The WCIRB has just announced that it plans to recommend to Insurance Commissioner Poizner a 16% increase in workers’ comp rates effective 1/1/09. The actual “filing”
(a recommendation with the Department of Insurance) will be coming in the next few days.
The Insurance Commissioner can accept or reject the WCIRB
recommendation. The WCIRB recommendation applies to “pure
premium rates”; these essentially set the tone for California workers’ comp pricing but are not binding on California comp insurers.
California employers won’t be welcoming this news.
The WCIRB recommendation apparently reflects concerns about rising costs, particularly medical treatment costs.
A WCIRB news release claims that the increase breaks down as follows:
10.8% for increasing medical treatment costs
2.8% for increasing loss adjustment expenses
1.8% “due to the annual adjustment to the experience
rating of balance correction factor”
The small PD rating schedule revision currently under consideration would add another 3.7%.
The WCIRB release notes that even with the increase, premiums would be down 60% from the pre-2004 reform level.
Even without seeing the actual filing, its clear that medical costs continue to be THE big driver in workers’ comp costs.

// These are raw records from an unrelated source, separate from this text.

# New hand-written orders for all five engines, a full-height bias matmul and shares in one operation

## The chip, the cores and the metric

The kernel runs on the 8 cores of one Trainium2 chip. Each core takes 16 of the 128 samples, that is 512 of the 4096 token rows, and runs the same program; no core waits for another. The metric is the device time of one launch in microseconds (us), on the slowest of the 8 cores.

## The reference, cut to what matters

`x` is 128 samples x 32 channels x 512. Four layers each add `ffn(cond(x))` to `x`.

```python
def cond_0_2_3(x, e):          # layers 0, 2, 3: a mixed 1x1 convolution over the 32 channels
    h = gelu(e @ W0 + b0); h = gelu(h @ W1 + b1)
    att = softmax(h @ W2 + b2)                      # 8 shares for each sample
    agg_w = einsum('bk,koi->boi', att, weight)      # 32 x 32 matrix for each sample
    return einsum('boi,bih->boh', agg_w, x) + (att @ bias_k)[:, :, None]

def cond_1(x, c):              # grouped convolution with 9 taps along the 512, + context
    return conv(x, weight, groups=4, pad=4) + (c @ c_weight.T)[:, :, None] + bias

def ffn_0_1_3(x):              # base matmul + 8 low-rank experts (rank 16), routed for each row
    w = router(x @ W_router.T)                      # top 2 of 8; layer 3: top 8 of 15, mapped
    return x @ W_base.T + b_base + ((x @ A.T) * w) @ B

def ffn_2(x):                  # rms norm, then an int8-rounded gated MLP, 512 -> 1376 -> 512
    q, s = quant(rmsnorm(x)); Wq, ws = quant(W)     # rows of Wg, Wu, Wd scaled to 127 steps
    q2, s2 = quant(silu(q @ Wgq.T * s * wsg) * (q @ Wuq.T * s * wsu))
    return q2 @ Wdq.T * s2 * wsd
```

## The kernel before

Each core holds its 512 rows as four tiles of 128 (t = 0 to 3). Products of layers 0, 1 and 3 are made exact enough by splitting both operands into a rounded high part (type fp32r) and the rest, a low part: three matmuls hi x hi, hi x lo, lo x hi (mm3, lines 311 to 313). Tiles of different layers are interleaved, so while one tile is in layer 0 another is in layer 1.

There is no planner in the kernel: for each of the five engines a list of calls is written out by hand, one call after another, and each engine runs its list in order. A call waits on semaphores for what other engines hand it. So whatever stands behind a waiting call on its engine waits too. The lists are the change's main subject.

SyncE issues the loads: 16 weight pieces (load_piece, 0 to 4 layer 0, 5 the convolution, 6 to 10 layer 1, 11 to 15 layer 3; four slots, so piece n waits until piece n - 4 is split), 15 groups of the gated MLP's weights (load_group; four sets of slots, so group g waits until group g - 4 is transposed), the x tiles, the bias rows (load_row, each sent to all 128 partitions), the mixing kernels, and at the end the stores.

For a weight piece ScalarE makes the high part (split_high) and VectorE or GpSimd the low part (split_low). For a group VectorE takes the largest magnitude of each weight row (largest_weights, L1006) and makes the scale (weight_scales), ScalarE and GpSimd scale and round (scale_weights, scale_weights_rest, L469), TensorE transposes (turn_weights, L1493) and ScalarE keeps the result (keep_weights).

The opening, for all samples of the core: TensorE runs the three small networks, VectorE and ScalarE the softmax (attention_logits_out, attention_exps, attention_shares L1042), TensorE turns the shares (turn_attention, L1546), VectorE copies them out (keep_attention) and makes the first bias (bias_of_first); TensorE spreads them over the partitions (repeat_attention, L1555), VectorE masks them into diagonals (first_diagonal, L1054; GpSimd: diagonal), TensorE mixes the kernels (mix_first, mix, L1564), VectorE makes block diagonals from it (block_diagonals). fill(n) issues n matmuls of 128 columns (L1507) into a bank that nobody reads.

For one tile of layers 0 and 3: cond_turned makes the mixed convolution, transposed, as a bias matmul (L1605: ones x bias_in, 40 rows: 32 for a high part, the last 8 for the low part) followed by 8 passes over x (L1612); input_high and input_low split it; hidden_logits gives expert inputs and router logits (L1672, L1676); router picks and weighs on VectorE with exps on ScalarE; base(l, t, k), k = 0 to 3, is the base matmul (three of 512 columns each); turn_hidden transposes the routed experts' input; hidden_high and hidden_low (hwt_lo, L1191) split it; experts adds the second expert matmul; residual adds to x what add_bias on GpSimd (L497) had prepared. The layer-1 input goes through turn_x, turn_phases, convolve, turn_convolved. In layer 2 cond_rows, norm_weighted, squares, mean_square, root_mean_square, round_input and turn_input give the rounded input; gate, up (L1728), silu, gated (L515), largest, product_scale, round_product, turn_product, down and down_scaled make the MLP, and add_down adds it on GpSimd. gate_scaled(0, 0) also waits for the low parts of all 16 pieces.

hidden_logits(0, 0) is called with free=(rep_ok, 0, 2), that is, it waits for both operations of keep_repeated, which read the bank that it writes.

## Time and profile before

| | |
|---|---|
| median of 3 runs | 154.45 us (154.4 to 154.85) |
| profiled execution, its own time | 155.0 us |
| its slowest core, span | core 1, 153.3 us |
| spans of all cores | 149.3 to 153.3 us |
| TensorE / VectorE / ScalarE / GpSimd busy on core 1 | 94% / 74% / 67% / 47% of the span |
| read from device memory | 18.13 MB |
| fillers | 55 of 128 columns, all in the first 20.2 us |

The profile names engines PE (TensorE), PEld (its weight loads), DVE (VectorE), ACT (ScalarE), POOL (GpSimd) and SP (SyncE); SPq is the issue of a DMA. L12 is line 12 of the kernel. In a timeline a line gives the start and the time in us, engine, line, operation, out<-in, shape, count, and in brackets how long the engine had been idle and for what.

Despite somewhat Draconian treatment guidelines and utilization review, medical and pharmacy costs continue to spiral. New medical technologies and more expensive medications may be a component of the problem. It’s a scenario not unlike that seen in the healthcare system in general.

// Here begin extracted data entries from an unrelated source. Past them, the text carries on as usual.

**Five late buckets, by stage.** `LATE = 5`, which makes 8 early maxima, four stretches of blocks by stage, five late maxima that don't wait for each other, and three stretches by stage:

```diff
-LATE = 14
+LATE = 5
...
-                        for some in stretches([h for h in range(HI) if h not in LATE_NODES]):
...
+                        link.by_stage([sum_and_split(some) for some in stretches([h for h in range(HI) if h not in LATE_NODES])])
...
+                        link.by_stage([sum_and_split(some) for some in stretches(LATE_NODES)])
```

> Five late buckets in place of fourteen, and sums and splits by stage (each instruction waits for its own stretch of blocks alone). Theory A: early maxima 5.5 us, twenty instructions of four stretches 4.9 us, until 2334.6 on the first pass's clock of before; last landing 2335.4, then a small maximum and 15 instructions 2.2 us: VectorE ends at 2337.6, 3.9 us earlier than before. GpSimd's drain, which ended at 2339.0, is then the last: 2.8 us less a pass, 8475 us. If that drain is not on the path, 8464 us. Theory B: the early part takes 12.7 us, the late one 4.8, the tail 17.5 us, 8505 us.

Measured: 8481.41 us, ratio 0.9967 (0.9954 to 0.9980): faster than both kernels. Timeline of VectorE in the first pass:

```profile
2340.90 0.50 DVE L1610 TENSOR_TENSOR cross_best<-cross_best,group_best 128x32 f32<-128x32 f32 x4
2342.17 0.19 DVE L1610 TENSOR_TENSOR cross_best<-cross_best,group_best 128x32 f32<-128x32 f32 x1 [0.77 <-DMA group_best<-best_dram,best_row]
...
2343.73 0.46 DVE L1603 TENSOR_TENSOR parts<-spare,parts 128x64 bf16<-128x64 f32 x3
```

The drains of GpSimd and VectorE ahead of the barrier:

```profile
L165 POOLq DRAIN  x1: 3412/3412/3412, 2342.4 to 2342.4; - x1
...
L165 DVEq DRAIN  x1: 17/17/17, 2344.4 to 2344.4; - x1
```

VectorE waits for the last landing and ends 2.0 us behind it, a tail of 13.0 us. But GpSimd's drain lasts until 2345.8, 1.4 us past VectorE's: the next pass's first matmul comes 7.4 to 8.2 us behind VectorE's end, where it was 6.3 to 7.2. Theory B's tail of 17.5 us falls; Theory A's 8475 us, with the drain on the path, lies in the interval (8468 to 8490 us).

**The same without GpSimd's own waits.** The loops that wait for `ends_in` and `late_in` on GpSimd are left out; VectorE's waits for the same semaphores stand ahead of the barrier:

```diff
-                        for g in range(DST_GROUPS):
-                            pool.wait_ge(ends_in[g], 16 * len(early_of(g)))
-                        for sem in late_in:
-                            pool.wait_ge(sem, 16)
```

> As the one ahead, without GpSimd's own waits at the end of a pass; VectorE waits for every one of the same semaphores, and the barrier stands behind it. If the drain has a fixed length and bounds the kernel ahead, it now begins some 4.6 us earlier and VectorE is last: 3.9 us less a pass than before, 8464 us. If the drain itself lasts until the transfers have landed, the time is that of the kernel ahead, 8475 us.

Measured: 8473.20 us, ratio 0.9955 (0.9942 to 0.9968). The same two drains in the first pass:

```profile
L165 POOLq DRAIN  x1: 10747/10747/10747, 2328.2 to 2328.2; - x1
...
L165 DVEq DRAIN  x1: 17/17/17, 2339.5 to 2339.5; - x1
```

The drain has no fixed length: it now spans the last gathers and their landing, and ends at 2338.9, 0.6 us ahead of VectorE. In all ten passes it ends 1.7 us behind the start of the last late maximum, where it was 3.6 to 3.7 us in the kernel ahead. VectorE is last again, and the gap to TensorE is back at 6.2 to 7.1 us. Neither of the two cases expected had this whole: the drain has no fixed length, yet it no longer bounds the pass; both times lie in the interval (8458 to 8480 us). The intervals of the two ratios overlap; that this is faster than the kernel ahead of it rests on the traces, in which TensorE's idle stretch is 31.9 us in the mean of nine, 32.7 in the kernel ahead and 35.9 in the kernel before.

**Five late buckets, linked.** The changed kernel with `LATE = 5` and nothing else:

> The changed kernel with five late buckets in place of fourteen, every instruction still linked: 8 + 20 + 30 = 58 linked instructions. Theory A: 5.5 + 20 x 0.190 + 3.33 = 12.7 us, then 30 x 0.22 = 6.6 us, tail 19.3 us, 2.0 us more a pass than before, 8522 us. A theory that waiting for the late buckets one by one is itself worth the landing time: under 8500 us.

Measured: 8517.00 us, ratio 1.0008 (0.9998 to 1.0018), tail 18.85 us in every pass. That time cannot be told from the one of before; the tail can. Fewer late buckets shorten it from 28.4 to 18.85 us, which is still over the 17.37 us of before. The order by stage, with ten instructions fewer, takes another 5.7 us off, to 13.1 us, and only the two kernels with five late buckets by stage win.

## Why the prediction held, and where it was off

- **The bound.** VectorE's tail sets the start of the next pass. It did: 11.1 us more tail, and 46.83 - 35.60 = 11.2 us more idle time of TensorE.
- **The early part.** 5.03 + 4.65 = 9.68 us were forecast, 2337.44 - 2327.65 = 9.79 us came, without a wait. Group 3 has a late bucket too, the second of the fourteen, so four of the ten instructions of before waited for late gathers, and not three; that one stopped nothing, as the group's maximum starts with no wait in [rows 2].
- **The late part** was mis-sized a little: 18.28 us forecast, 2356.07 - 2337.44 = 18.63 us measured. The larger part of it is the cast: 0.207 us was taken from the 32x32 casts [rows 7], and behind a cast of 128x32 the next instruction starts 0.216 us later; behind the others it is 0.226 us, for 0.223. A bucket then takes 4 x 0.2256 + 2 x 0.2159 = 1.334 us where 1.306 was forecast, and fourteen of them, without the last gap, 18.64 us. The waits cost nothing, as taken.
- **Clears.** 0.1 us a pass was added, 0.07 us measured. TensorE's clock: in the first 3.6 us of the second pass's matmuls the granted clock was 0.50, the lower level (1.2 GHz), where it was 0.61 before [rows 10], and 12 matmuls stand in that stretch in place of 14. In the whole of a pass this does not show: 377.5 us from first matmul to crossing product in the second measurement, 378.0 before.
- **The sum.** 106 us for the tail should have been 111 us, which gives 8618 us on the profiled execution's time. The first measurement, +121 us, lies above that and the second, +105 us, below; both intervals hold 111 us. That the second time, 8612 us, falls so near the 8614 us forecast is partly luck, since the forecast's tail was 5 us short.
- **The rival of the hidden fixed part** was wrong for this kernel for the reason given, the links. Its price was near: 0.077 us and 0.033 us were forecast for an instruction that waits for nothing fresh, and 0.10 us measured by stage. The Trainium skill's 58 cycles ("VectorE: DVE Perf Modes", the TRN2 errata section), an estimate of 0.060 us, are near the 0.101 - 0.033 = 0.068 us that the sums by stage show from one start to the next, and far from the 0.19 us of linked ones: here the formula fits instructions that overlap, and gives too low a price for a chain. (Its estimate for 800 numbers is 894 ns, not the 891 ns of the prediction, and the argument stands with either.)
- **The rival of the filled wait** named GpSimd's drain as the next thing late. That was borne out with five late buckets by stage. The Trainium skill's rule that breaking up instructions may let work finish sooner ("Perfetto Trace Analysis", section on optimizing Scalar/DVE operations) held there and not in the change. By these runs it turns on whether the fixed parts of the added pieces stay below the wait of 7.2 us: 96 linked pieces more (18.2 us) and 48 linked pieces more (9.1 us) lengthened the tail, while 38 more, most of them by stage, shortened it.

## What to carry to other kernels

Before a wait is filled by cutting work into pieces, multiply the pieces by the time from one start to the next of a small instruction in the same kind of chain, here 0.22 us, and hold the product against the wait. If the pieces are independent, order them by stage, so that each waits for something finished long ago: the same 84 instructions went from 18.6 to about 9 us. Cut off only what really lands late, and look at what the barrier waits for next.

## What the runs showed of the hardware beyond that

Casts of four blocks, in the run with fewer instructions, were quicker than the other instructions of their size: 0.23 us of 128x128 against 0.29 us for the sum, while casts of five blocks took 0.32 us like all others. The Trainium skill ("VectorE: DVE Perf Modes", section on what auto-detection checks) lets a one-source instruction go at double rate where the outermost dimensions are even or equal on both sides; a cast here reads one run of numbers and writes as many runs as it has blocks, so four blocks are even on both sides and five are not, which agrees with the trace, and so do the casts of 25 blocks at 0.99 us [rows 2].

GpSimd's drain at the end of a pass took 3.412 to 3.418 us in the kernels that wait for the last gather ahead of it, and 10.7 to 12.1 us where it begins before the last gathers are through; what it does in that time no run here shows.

Insurers have been feasting on large profits in California workers’ comp since 2004. Loss ratios have been at historically low levels for most of the last 4 years. But most observers have expected margins to tighten somewhat tighten somewhat.
The scenario that may be emerging is one where benefit levels for disabled workers are low but costs for employers are rising. If that’s the scenario, they system is not “fixed”, but rather in need of another overhaul.